昨日、なんか言ったっけ? 眠かったから、何にも覚えてない。
「デートって、恋人とするんだよ」
「それくらい知ってます」
「恋人って、「好きだよ」ってお互いに思い合ったヤツらが「好きだよ」って言ったらなれるカンケーなんだって」
ああ、なんだか、そんなことを言っていたような気もする。
「はぁ。それで?」
「オレ、アズールが好きだよ」
その低い声に、フロイドの顔を見上げる。
「アズールも、オレのこと好きでしょ?」
ちょっと湿った金の右目に僕が映っている。
「だからデートじゃん、オレ、何も間違ってねえよ」
こんな時に笑ってくれないとこも、ズルいなって思う。真剣な表情をすると、フロイドの顔は怖いくらい綺麗だ。

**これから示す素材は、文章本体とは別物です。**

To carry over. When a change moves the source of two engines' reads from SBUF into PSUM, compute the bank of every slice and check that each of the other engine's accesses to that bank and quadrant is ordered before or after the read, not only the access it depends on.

そっと手を伸ばして、彼の手を握る。いつもよりずっとヒンヤリしていて、冷たくて気持ちがいい。
「僕の手、気持ち悪くないですか」
「全然。ちょっと小っちゃくて、ペンだこがあって、爪が桜貝みたいで、オレは好き」
「そうですか。良かった」
帰り道を一歩踏み出す。それに合わせて、フロイドが足を出す。
1歩、また1歩、もう1歩。歩いて、僕は言った。
「そっか、ボクはフロイドが好きなんですね」
「そうだよ」
柔らかい声が落ちてきて、ストンと胸の中に落ちる。
「今更だけどね」
「デートもしてしまいましたし」
「そーだ、チューもする?」
「それはしません」
「ちぇー」
唇を震わせる音が長い息に変わるまで待って、僕はつないだ手に力をこめる。
「恋人なんだから、後で、いくらでもできますよ」
後で、を強調するように区切って言い切った。
途端に、なんだか恥ずかしい気持ちになってきて、足を速める。あれ、今、僕。
「……そーゆーとこだよぉ、タコちゃん」
小さく零されたフロイドの言葉を拾うことが出来ないまま、頬の火照りを誤魔化すように、僕はせかせかと足を動かして帰り道を急いだ。